O PENSAMENTO NACIONALISTA NO SÉCULO XX (II) 

(continuação)

J. Pinharanda Gomes
Mantendo a inicial e iniciática definição, Nacionalismo é escola, muito mais do que elenco de opiniões. Os prolegómenos já enunciados e explicados atestam um sistema de ideias e de valores, muito mais do que um simples projecto programático de cariz eventual. Assume a realidade das ideias lei e grei (pola ley e pola grey), requer um pensamento organizante e organizado, um quadro universal de valores, e um ideal de vida, a causa final, isso para que uma Nação existe e/ou tem de existir: o para quê de ser ela mesma. Nacionalismo, nesta luz de critério, transcende a assistematidade afectiva do primado da vontade, ou de mero esboço de ideal, como desejo, sem acto dinâmico e realizador. A sistematidade nacional tanto se cumpre na plenitude de um Estado que compreenda rigorosamente uma Nação, como na deficiência de algum elemento. Com efeito, ou sem ele, à Nação pode faltar território, como ocorreu durante séculos com os Judeus, ou como ocorre ainda com a Nação cigana.

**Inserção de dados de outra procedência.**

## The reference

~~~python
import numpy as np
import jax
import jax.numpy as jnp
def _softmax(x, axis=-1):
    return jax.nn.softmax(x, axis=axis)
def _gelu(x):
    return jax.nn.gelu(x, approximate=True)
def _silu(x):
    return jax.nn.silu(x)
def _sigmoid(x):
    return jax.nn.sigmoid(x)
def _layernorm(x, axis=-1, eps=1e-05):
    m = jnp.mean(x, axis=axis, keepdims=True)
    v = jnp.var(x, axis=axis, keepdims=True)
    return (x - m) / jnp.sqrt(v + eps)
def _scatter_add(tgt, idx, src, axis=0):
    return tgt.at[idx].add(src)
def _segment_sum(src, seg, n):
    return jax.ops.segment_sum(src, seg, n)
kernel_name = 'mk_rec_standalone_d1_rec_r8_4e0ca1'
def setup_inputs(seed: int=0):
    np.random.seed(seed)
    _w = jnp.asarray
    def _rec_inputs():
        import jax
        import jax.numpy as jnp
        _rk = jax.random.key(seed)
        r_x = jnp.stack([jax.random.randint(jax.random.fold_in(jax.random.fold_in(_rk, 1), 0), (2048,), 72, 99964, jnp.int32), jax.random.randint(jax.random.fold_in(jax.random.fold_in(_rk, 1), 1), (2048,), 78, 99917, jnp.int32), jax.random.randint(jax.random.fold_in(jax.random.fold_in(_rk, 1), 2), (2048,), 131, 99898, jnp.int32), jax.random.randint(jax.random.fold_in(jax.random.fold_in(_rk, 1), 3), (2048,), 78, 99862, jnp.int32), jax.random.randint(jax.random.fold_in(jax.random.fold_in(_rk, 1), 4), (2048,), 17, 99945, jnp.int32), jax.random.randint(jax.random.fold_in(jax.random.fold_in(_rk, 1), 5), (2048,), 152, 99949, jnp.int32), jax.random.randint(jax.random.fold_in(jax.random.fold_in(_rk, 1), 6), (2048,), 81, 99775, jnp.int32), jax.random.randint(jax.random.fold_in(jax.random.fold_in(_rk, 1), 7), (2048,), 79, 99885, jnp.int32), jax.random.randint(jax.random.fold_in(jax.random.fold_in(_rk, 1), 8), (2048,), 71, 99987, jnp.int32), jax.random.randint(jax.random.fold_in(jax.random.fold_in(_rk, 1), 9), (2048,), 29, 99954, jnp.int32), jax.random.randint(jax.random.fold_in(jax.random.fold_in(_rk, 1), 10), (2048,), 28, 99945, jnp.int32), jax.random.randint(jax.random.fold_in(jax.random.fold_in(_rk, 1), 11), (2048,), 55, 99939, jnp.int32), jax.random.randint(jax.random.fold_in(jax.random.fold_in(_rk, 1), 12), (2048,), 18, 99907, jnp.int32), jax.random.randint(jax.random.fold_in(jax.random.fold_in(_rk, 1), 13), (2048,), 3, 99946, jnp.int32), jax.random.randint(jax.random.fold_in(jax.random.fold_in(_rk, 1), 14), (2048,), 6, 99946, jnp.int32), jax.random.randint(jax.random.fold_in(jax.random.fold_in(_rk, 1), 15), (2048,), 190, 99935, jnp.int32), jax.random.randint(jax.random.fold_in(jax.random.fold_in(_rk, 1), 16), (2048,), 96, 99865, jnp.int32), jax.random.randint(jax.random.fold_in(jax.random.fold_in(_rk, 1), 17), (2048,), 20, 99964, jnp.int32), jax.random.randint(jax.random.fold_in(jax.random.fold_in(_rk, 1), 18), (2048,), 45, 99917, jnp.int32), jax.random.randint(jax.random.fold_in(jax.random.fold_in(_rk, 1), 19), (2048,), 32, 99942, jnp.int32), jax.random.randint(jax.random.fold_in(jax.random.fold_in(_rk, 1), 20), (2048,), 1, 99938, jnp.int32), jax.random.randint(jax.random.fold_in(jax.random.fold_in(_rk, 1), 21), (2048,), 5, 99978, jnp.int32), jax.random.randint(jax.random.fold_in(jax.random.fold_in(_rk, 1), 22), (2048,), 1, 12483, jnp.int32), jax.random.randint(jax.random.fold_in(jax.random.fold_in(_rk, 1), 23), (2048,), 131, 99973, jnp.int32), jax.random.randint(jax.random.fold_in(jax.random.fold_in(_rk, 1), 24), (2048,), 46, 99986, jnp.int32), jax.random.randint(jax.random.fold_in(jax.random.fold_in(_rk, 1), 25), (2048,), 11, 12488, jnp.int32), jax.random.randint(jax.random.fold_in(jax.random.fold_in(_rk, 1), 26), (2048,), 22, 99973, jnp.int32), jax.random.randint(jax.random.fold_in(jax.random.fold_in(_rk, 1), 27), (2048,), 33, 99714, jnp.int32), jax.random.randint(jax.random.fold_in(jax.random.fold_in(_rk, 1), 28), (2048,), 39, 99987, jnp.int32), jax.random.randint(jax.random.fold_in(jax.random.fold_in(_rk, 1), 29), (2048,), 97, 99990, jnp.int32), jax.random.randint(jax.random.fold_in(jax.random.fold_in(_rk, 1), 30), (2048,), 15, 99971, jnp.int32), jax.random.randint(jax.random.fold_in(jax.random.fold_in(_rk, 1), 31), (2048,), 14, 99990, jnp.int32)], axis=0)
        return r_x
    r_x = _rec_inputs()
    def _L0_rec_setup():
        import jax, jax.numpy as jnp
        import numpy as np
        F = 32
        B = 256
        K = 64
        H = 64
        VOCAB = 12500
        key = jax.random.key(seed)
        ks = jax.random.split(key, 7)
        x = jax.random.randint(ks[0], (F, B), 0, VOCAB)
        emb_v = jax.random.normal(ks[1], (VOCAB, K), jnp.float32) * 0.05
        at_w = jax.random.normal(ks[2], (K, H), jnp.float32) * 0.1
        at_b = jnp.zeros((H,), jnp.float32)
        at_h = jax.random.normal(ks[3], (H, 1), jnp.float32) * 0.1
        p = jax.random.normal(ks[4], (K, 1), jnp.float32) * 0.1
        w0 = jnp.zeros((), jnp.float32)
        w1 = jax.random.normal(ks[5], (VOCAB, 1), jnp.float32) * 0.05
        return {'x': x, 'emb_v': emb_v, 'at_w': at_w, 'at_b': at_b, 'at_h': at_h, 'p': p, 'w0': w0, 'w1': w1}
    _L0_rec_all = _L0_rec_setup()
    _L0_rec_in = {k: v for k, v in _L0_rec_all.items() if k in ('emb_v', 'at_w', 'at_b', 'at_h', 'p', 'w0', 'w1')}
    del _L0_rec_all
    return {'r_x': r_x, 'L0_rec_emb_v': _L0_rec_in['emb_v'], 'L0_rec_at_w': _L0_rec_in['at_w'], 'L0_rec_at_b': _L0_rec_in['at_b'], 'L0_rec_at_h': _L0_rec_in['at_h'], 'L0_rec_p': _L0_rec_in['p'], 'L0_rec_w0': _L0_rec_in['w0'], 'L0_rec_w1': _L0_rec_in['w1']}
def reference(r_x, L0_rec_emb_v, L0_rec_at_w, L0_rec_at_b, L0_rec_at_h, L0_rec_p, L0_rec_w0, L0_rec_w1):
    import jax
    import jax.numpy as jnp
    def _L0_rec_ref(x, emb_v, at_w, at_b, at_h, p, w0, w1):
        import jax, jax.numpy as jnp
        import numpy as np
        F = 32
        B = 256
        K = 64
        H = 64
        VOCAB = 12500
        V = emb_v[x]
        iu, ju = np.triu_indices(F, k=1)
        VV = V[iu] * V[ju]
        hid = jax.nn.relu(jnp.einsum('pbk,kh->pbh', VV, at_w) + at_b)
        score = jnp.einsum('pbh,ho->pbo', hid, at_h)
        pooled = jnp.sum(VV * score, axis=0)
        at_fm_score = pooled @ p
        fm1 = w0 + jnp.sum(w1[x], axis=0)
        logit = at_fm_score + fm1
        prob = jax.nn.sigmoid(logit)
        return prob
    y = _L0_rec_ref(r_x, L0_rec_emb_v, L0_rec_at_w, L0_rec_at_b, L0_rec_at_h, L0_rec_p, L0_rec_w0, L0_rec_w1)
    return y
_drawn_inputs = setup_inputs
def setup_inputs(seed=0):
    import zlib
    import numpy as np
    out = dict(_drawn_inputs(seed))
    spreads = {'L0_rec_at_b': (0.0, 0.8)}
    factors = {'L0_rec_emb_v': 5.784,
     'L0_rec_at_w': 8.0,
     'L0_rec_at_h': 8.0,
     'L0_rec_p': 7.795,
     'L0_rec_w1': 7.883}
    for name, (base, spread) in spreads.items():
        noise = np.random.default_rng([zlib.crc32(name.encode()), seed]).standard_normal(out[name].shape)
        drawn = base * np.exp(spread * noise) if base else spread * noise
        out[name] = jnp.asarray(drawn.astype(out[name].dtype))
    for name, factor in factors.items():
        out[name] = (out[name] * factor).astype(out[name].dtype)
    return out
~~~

Pode faltar um Estado próprio. Temos aí os casos das nações hispânicas (Galiza, Catalunha, por exemplo), que são reais nações com todas as componentes, embora hajam de se abrigar noutra realidade jurídica, o Estado da Monarquia Espanhola, que alberga várias nações, enquanto, no caso português, que durante séculos enquadrou múltiplas raças, línguas e nações, ela foi obrigada, a partir de dentro, a uma implosão, resumindo-se à uníade da monadologia europeia. Há, na Europa, todavia, nações que não têm estado próprio, sendo típicas as nações das Gálias, unificadas e como que suprimidas, pelos centralismos parisienses, tanto pelo democratismo da Revolução Francesa como pelo Imperialismo napoleónico, que chegaram ao ponto de proscrever as línguas nacionais, entre elas o clássico langue d'oc, mátria da Literatura neo-românica, em favor da língua parisiense.(4)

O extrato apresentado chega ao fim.